The caduceus (☤; /kəˈdjuːʃəs, -siəs/; from Latin cādūceus, from Ancient Greek κηρύκειον 'herald's wand, staff') (Note: The Latin word cādūceus is an adaptation of the Greek word, itself derived from Ancient Greek κῆρυξ 'messenger, herald, envoy'.) is the herald's staff carried by Hermes in Greek mythology and consequently by Hermes Trismegistus in Greco-Egyptian mythology. The same staff was borne by other heralds like Iris, the messenger of Hera. The short staff is entwined by two serpents, sometimes surmounted by wings.
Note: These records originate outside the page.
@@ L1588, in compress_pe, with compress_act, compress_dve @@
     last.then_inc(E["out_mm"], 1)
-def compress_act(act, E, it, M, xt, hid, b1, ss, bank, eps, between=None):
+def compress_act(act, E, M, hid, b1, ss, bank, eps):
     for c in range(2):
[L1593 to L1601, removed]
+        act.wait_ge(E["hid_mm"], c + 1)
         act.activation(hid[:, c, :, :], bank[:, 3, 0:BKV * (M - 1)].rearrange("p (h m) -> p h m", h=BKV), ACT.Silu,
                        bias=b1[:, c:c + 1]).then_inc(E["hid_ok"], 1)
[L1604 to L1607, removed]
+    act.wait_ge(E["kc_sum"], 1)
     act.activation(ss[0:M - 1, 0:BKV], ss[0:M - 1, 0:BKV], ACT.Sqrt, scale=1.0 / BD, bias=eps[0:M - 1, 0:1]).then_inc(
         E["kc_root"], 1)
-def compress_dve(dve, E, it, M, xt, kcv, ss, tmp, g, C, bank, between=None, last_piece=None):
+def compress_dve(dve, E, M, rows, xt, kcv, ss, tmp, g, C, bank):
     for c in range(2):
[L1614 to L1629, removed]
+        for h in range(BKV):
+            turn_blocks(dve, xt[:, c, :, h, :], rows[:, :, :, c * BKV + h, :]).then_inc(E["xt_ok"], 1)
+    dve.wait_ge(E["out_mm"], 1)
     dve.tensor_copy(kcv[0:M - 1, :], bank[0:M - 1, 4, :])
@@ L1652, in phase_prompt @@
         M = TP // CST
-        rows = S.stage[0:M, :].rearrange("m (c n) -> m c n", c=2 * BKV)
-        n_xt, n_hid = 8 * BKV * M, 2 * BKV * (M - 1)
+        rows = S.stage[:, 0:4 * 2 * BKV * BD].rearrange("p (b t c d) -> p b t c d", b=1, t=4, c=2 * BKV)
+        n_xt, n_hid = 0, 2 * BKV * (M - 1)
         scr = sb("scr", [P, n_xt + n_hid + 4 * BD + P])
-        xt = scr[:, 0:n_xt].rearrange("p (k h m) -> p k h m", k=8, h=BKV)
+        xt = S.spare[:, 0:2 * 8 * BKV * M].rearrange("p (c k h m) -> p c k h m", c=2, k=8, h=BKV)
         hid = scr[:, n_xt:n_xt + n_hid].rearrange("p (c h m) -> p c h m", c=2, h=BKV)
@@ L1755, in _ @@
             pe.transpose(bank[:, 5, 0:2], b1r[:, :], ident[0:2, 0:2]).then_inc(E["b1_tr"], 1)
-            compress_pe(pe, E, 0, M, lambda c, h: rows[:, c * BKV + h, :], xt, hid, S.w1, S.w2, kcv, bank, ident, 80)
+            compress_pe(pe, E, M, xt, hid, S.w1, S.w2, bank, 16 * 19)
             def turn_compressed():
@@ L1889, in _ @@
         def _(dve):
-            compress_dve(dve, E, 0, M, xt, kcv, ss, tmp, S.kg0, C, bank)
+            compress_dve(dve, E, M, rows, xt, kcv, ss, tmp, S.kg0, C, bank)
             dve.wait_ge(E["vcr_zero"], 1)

In Roman iconography, it was depicted being carried in the left hand of Mercury, the messenger of the gods.

The iconography of the caduceus may have roots in Mesopotamia with the Sumerian god Ningishzida, dating back to 4000 BC to 3000 BC. His symbol was a staff with two snakes intertwined around it, perhaps representing two snakes copulating.

As a symbol, it represents Hermes (or the Roman Mercury), and by extension trades, occupations, or undertakings associated with the god. In later Antiquity, the caduceus was stylized into the astronomical symbol for planet Mercury. Through its use in astrology, alchemy, and astronomy it has come to denote the planet Mercury and the eponymous planetary metal. It was said that the wand would wake the sleeping and send the wakeful to sleep. If applied to the dying, their death was gentle; if applied to the dead, they returned to life.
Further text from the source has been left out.